The Wolf leapt through the black at Karen. He smashed a blow against her ear. Her head spun. Another blow slammed into Karen’s midsection and the doctor felt a rib crack and sheets of agony pummel her body. Gasping, she expected a third, something that would knock her unconscious, and she swung the billy club crazily, feeling it crunch against skin and bone. She heard a high-pitched cry of pain.

A second sudden howl pierced the room. Jordan had slashed at the Big Bad Wolf with her filleting knife, catching his arm just as he pulled it back to slam into Karen. With a roar, the Wolf grasped Karen and swung her savagely into Jordan, knocking the youngest Red to the wall, slamming her head into a framed picture that shattered with an explosion.

The Wolf battled, knowing now that there was a club, a knife, and a gun, which his wife seemed to have a grip on. The only light in the room came from the abandoned flashlight that had rolled uselessly into a corner, so the fight had little organization and no rationale; it was simply bleeding, gouging, kicking, and trying to survive in darkness and shadow.

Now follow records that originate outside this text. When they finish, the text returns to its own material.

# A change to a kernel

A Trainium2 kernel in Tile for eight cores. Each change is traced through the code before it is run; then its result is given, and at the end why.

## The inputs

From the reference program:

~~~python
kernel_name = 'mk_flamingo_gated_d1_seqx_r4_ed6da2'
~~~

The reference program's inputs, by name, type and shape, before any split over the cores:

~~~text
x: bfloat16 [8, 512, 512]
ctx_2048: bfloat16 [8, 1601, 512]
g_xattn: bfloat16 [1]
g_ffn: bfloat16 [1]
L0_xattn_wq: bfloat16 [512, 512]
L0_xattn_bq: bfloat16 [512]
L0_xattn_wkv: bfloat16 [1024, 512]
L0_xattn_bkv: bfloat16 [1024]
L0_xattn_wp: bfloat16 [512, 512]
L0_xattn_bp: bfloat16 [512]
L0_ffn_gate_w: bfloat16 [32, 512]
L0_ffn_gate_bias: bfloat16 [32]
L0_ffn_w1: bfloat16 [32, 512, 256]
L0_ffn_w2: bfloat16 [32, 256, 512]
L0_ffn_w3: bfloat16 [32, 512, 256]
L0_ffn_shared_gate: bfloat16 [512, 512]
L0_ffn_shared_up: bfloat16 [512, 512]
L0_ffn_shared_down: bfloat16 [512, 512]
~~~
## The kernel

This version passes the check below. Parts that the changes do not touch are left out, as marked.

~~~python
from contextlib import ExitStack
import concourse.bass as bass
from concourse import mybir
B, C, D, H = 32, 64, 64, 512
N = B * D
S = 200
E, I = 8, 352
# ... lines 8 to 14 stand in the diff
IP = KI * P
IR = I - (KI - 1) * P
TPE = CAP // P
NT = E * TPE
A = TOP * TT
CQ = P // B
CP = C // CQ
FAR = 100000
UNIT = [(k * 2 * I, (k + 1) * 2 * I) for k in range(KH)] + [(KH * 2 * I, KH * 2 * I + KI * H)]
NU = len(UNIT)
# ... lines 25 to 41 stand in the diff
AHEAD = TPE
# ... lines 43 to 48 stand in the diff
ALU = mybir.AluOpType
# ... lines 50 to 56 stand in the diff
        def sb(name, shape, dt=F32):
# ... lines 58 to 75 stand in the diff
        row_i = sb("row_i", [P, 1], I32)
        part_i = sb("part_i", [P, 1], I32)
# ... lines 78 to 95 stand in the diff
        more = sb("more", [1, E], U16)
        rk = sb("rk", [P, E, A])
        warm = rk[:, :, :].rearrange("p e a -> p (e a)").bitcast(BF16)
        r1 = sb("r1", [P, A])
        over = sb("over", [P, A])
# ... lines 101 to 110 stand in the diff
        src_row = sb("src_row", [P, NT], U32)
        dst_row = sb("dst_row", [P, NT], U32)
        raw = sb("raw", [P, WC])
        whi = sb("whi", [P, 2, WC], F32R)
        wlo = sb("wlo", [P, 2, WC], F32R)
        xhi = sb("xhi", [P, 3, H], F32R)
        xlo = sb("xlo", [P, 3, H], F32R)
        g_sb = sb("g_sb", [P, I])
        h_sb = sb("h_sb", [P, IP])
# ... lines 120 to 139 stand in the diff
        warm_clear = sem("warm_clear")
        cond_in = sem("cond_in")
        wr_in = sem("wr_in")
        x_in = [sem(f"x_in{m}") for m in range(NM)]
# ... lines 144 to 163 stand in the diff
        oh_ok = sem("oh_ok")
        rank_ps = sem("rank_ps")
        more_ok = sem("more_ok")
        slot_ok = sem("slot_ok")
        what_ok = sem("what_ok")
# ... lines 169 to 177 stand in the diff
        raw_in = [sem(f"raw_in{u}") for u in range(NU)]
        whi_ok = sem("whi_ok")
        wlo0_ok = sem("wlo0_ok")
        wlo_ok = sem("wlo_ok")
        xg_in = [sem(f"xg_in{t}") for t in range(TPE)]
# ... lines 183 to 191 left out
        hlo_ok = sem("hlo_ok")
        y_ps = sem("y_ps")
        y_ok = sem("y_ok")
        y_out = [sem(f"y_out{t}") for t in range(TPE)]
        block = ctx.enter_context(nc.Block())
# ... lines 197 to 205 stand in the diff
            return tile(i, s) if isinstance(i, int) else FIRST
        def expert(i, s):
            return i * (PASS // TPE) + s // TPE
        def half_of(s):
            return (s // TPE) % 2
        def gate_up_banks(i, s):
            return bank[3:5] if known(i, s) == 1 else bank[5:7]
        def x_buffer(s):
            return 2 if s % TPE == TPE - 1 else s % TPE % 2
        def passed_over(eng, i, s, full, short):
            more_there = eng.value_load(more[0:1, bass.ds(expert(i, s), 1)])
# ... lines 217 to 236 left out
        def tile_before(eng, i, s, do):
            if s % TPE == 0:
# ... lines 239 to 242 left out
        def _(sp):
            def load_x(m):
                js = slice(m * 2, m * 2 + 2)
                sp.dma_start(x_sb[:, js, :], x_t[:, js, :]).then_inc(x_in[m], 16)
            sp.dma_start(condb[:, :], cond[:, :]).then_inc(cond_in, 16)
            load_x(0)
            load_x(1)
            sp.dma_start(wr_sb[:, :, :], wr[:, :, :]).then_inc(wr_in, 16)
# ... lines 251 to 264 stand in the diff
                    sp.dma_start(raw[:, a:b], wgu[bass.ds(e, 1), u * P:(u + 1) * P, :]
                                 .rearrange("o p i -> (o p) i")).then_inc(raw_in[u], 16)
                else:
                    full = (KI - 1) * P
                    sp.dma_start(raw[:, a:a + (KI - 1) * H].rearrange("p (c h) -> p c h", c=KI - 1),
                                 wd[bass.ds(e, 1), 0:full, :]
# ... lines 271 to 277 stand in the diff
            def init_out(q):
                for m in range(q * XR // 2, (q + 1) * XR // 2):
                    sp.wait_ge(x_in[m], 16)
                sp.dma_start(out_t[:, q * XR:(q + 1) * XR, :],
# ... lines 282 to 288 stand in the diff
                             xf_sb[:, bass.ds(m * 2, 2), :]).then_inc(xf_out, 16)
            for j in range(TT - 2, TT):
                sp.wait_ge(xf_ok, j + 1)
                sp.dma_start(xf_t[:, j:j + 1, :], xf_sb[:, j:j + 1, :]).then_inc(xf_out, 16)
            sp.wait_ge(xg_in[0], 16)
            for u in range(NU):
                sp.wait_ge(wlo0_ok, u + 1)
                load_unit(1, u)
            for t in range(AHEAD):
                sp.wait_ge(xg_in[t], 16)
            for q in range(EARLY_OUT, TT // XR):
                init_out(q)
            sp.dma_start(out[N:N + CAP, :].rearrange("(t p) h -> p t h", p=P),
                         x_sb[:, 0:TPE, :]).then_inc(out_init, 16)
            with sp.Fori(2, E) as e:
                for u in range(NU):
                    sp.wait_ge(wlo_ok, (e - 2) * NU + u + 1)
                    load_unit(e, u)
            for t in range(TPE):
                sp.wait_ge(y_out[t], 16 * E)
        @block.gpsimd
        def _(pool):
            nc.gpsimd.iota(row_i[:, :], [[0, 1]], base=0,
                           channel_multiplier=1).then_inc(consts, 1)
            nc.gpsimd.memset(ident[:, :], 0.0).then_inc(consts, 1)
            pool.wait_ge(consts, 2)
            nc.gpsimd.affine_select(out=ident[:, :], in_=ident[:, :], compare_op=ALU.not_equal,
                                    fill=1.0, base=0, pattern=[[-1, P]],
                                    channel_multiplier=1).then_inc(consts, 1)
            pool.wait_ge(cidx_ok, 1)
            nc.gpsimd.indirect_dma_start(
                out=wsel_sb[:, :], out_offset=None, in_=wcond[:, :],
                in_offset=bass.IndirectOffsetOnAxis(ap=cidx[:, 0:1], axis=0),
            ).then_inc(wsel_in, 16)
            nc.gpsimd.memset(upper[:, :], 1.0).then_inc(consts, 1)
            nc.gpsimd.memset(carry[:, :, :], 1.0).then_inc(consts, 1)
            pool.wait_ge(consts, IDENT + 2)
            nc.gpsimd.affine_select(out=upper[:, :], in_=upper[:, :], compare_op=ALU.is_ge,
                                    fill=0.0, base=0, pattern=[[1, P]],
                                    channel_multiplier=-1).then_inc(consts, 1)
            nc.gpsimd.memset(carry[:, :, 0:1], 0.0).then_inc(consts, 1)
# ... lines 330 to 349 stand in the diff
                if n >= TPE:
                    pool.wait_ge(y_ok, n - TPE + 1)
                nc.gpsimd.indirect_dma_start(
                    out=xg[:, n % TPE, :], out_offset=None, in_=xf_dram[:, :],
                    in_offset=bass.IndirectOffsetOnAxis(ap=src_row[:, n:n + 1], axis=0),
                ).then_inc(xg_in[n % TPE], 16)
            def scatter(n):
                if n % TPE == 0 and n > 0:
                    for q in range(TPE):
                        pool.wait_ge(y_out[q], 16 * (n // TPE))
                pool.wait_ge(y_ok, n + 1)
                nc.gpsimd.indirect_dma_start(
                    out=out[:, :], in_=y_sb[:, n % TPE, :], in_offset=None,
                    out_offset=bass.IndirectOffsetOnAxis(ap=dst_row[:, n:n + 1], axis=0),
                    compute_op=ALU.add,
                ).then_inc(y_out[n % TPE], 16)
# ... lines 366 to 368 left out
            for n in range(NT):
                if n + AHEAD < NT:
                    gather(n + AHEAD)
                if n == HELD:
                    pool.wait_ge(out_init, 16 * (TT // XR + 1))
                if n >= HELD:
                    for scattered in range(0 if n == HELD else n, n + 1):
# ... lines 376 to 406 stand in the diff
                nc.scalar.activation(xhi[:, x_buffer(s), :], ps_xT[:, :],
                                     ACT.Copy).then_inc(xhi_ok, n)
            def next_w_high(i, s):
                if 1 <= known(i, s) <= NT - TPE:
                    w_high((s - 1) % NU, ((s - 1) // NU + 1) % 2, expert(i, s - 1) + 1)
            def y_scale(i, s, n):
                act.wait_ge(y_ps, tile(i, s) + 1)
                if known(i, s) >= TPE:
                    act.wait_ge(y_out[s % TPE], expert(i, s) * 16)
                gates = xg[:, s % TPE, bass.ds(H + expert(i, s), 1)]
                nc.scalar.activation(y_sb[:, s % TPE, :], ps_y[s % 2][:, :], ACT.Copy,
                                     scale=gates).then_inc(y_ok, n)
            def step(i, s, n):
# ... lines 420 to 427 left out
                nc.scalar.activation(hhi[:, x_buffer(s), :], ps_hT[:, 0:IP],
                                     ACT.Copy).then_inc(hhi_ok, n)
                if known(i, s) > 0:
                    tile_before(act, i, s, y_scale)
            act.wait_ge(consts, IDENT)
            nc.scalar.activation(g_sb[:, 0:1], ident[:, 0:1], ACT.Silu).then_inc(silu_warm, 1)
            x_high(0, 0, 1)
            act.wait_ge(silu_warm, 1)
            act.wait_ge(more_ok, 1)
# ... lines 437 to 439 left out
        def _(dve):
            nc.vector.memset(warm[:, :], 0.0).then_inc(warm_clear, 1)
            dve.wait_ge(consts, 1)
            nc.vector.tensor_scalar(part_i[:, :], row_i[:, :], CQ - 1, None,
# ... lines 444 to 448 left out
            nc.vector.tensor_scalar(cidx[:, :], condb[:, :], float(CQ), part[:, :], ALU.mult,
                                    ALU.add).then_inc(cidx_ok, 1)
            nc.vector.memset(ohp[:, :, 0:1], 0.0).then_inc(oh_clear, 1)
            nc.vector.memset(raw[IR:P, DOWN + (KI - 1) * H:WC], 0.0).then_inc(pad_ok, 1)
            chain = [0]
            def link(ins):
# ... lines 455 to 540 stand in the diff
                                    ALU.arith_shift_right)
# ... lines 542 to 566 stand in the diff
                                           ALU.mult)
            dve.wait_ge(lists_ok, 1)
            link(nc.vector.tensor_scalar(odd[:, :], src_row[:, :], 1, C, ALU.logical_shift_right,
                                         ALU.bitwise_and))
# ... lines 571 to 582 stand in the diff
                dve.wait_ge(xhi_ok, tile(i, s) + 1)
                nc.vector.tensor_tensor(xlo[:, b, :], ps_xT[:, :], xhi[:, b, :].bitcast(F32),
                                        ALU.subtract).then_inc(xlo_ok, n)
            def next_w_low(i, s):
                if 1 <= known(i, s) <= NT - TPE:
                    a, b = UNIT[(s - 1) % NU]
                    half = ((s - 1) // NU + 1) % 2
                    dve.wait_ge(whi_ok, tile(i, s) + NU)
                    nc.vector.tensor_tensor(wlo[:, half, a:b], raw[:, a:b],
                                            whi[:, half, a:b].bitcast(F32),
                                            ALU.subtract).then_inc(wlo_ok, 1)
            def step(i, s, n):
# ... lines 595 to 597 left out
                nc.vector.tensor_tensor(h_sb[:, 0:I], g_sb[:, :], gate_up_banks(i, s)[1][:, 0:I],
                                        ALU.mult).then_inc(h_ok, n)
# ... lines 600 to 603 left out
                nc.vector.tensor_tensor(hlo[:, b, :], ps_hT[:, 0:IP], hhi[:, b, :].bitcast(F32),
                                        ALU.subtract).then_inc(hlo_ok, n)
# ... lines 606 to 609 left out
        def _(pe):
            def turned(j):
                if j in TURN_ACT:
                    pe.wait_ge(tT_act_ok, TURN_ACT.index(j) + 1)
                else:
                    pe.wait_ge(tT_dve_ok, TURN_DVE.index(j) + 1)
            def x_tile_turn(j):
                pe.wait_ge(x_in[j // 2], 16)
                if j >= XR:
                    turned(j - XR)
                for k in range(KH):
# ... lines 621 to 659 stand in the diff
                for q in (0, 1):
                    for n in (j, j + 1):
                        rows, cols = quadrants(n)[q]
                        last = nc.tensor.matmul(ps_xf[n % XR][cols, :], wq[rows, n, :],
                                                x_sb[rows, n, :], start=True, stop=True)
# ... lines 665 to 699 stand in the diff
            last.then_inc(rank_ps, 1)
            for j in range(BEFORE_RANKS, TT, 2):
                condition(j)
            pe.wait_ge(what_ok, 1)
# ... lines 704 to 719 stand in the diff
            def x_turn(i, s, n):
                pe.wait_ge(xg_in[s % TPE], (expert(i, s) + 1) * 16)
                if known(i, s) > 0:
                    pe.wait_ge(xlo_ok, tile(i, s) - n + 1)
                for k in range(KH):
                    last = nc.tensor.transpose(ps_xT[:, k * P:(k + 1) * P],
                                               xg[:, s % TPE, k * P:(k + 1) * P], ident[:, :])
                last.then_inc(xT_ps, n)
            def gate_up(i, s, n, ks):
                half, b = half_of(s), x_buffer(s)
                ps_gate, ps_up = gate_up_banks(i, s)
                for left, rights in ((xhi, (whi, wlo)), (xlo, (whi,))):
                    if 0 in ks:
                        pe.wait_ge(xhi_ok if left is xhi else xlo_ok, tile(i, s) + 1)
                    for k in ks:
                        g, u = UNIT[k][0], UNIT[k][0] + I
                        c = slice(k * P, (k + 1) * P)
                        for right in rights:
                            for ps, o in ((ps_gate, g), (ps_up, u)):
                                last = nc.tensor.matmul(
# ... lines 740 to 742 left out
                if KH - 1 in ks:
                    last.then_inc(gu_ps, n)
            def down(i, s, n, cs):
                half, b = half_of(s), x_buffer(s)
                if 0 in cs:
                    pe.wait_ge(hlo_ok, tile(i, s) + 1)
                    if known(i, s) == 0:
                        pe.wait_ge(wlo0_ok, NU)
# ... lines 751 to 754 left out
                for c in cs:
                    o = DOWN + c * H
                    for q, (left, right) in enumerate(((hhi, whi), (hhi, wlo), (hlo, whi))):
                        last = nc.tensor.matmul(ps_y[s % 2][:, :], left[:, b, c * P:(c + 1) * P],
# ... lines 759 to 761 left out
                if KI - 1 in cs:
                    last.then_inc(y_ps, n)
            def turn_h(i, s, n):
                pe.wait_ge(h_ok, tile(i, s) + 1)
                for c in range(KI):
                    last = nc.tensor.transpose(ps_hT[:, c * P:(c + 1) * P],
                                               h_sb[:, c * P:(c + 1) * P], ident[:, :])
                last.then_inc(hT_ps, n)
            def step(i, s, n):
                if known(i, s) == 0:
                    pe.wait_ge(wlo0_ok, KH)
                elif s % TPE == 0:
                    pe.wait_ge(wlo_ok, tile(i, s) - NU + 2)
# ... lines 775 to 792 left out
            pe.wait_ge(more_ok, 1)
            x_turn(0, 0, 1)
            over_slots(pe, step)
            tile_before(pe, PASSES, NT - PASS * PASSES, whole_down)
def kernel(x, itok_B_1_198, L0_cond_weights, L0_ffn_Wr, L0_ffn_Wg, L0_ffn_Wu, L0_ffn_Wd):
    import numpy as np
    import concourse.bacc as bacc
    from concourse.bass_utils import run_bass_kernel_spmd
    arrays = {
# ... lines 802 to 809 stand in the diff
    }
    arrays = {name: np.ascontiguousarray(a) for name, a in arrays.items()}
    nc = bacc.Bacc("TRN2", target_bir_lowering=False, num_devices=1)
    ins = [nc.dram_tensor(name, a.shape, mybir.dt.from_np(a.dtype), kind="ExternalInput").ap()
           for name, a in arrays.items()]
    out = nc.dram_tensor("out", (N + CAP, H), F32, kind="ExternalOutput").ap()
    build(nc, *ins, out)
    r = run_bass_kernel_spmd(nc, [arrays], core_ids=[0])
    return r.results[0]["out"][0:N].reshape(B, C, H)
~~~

He still did not know whom he was fighting. If he’d had an instant to reflect, he would have perceived three forms, all female, and perhaps this would have made the mathematics of the struggle clear. But the blows raining down, the pain from his sliced forearm, and the shock of going from sleep to a deadly attack all conspired to push clarity aside. All he could think of was getting to his hunting knife on the desk in his downstairs office, or seizing the gun he knew was somewhere in the room, and evening the odds.

He pushed Karen aside, tossing her against the same wall that Jordan lay slumped against. He threw himself on the two figures-his wife and a shadow-locked together in their struggle for the pistol. He smashed into the two of them not knowing which body was which, pummeling everything he could feel. In the confusion, the Wolf heard the distinct clatter of the weapon coming free and falling to the wood floor. He groped around for it, but could not find it.

And then, suddenly, a hand grasped his forehead and his head was jerked back savagely. He felt a blade at his throat.

Words seemed to come from oblivion. “I will kill you if you move again.”

Jordan was behind him, almost straddling his form, one hand holding his head, the other gripping the knife, like a farmer ready to slaughter some animal for dinner.

His first instinct was to burst forward. The pressure of the knife dissuaded him.

And then the telephone rang.

42

“What Big Teeth You Have, Grandmother…”

At first the telephone’s insistence seemed utterly bizarre, some infusion of mundane normalcy into a situation that had none. It stifled the fight, froze everyone in position like in a children’s game.

It was Karen who immediately understood the ringing’s importance. It had to be answered without delay. It never occurred to her to answer it herself.

She frantically seized the flashlight from the corner where it had fallen, and shined it into the eyes of the Big Bad Wolf. “Answer it!” she shouted. This was impossible-he was pinned beside the bed, kneeling on the floor, between Jordan and her filleting knife. The phone was on a bedside table across the far side of the room. Each ring screamed louder. Karen focused her light on Mrs. Big Bad Wolf, who was entwined with Sarah. “Answer it!” she cried again. She raised her billy club as if ready to crush the woman’s skull-which, even in the near-panic that Karen felt surging though her, she knew would defeat the purpose of the threat. “It’s the alarm company. Answer the fucking phone!”